#### Exercise requirements
Each line in the entries below that holds the string "waited" is to be listed.
_ _ _
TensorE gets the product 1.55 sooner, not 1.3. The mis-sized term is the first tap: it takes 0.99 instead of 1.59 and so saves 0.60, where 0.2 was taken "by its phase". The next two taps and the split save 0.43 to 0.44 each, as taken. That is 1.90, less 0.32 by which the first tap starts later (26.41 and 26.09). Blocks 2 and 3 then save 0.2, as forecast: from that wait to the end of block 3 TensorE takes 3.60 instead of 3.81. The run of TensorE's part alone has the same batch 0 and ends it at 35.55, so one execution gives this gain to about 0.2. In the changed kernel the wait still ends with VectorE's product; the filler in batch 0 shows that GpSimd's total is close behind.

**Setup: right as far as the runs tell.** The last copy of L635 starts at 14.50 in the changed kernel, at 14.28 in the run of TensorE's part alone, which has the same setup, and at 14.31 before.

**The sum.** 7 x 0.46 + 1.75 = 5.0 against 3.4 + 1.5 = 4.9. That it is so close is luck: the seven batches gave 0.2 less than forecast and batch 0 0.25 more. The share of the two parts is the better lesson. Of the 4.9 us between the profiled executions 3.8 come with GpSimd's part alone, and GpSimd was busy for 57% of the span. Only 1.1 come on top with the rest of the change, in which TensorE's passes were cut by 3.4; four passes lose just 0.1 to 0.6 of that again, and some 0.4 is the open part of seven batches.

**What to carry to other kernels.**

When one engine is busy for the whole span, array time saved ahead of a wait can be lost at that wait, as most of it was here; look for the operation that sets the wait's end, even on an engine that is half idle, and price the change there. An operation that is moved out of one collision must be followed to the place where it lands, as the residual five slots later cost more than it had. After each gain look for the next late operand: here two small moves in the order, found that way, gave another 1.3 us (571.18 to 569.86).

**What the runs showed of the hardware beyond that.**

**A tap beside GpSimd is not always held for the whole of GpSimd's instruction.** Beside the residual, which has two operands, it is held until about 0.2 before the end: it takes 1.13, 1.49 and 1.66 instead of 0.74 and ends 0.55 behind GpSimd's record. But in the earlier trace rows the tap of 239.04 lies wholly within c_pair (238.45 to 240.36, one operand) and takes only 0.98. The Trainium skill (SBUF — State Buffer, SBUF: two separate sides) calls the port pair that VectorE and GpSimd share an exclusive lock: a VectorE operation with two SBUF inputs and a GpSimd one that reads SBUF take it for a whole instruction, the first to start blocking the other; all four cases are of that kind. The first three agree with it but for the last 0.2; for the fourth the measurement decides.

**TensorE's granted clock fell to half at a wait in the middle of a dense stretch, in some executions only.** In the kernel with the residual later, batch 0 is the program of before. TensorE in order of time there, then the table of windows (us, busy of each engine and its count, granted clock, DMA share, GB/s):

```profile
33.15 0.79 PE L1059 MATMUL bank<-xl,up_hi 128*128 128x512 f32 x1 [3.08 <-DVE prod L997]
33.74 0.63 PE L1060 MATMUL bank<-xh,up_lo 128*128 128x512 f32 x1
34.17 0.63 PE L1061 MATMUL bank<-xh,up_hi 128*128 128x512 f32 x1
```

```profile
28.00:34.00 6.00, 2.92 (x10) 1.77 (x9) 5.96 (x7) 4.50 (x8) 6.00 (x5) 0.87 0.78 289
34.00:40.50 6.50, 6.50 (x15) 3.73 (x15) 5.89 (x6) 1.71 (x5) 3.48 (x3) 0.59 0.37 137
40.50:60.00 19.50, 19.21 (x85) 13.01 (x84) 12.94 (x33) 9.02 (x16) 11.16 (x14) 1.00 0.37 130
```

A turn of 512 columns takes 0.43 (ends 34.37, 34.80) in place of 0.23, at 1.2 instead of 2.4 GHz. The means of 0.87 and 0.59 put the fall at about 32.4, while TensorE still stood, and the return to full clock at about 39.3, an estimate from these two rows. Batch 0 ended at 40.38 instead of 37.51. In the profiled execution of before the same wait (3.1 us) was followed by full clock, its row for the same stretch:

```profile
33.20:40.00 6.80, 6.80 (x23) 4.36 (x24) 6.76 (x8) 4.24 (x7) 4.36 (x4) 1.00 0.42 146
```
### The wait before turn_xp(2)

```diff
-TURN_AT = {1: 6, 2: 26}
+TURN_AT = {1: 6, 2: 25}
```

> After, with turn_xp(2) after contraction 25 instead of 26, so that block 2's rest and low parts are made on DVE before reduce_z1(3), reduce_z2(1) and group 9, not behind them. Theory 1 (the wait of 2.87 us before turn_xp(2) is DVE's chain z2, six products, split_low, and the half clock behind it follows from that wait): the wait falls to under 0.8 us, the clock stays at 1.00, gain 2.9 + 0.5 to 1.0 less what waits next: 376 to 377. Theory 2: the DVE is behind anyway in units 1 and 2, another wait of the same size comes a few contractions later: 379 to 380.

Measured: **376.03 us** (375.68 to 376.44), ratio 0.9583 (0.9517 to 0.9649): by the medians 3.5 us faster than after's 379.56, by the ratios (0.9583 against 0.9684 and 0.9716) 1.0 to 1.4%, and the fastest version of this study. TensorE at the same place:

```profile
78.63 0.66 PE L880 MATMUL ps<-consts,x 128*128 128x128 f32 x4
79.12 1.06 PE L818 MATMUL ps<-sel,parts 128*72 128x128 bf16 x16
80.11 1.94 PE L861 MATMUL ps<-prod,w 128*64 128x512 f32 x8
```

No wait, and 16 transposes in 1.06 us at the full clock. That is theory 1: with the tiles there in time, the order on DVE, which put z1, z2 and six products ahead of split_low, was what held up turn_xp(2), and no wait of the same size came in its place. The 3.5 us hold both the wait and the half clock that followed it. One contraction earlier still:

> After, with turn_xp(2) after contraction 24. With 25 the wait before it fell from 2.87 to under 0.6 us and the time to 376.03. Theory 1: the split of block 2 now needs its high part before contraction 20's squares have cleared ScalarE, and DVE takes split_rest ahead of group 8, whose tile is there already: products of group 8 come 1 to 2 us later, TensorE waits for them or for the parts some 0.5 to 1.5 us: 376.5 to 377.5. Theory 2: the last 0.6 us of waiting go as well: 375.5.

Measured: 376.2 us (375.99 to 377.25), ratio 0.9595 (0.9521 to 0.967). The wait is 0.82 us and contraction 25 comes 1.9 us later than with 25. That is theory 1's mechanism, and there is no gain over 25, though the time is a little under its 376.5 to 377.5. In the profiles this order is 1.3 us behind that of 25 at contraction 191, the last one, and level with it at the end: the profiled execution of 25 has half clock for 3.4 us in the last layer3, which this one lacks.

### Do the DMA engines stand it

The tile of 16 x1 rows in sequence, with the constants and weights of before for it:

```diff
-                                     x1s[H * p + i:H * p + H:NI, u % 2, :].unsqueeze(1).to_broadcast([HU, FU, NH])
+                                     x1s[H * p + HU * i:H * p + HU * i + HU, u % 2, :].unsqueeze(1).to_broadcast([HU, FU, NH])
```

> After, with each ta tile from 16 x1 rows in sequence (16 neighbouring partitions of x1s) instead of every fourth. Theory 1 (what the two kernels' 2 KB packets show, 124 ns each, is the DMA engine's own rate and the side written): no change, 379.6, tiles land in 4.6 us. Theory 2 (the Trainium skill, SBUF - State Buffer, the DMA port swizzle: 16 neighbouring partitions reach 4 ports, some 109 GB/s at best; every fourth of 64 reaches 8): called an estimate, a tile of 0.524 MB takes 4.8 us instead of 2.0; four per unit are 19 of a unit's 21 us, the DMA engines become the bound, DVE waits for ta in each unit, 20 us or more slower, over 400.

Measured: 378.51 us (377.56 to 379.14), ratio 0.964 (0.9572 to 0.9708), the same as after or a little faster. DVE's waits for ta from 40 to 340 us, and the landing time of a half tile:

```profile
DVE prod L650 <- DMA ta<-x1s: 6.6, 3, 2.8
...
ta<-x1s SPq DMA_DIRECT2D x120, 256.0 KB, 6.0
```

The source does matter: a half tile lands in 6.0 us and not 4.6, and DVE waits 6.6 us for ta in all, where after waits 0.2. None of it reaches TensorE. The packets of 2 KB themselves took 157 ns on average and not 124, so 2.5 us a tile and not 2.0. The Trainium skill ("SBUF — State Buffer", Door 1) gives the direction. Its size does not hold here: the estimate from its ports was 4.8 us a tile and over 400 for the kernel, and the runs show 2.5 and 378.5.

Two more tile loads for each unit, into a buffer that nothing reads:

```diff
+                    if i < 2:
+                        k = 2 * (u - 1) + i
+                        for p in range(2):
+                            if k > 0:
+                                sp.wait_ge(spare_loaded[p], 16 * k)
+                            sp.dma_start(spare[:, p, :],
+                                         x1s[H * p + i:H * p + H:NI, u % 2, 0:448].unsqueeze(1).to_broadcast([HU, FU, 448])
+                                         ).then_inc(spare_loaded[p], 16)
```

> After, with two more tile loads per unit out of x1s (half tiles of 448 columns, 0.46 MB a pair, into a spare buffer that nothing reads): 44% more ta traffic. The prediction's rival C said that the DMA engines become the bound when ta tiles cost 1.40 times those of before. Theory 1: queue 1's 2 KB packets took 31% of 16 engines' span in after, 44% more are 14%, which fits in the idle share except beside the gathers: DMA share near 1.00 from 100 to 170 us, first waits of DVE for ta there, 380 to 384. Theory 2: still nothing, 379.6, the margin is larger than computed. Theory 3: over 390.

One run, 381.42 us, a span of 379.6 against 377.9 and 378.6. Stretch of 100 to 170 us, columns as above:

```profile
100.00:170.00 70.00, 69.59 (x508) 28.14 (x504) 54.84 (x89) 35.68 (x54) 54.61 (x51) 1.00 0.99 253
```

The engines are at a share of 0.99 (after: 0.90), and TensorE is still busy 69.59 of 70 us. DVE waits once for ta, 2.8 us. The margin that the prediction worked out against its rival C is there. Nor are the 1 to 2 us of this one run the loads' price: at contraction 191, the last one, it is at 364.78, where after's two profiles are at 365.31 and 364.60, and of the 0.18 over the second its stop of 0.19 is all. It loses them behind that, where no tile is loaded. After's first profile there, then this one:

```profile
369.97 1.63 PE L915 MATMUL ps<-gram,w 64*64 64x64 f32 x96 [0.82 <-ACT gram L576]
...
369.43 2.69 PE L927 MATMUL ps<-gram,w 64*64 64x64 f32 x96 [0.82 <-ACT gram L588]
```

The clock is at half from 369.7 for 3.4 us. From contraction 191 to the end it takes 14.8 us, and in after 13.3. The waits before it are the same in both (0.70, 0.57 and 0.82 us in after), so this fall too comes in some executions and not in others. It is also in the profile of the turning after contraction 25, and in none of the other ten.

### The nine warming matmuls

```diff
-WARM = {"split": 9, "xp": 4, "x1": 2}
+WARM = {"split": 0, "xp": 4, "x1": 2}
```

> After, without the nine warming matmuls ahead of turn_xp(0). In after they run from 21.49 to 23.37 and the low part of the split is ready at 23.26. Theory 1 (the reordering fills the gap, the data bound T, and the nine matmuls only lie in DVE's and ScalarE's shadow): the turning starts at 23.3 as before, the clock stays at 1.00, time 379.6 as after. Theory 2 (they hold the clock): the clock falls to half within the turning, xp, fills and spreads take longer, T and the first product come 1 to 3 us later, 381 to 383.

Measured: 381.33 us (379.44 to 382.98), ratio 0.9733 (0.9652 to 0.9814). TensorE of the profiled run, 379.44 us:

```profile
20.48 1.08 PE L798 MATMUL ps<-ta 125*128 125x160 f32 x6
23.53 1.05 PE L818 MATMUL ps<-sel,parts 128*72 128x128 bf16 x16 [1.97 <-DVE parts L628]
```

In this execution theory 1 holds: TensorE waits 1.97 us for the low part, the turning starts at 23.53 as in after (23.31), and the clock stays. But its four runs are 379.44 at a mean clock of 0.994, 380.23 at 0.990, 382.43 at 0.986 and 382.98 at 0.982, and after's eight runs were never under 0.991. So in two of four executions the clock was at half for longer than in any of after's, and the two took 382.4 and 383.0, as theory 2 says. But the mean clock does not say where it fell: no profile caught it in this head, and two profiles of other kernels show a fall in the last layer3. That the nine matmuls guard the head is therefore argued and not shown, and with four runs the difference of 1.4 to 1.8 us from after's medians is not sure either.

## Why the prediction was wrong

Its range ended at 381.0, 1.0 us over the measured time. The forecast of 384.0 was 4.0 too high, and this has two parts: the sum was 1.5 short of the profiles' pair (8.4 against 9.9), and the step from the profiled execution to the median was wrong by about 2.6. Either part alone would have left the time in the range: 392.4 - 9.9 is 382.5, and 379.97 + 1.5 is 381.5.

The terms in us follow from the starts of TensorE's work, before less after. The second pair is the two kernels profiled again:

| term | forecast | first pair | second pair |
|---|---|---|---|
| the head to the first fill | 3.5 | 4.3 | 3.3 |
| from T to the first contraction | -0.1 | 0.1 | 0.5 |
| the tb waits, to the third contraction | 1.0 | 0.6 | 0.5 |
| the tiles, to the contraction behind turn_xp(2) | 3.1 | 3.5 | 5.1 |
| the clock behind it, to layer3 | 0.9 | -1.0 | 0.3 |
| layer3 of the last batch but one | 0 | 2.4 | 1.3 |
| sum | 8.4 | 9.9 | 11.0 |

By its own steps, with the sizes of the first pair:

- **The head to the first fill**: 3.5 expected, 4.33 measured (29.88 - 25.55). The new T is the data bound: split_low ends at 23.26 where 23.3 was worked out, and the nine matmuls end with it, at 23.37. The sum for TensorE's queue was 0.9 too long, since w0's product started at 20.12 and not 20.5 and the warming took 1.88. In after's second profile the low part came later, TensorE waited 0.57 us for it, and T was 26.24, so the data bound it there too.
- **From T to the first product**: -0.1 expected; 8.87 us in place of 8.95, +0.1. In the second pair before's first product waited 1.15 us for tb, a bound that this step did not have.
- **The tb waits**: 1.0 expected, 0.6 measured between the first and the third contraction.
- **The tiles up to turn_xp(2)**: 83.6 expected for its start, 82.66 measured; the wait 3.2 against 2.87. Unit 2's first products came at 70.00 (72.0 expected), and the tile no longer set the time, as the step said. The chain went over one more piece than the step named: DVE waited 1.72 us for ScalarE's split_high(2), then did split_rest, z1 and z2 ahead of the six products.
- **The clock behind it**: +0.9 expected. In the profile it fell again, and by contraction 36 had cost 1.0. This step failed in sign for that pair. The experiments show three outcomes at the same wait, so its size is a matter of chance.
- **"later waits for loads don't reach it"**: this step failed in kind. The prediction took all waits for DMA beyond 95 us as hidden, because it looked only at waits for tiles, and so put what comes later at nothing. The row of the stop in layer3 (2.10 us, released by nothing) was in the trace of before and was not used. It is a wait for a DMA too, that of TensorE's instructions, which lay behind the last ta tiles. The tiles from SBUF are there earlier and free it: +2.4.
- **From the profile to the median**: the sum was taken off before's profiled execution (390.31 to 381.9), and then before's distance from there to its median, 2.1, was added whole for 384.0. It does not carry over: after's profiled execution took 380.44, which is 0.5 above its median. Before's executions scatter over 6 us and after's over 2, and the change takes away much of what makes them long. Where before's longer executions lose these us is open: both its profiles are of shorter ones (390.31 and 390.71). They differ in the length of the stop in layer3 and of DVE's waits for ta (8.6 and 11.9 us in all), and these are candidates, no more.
_ _ _
#### Expected answer
- **The head to the first fill**: 3.5 expected, 4.33 measured (29.88 - 25.55). The new T is the data bound: split_low ends at 23.26 where 23.3 was worked out, and the nine matmuls end with it, at 23.37. The sum for TensorE's queue was 0.9 too long, since w0's product started at 20.12 and not 20.5 and the warming took 1.88. In after's second profile the low part came later, TensorE waited 0.57 us for it, and T was 26.24, so the data bound it there too.
- **From T to the first product**: -0.1 expected; 8.87 us in place of 8.95, +0.1. In the second pair before's first product waited 1.15 us for tb, a bound that this step did not have.
- **The tiles up to turn_xp(2)**: 83.6 expected for its start, 82.66 measured; the wait 3.2 against 2.87. Unit 2's first products came at 70.00 (72.0 expected), and the tile no longer set the time, as the step said. The chain went over one more piece than the step named: DVE waited 1.72 us for ScalarE's split_high(2), then did split_rest, z1 and z2 ahead of the six products.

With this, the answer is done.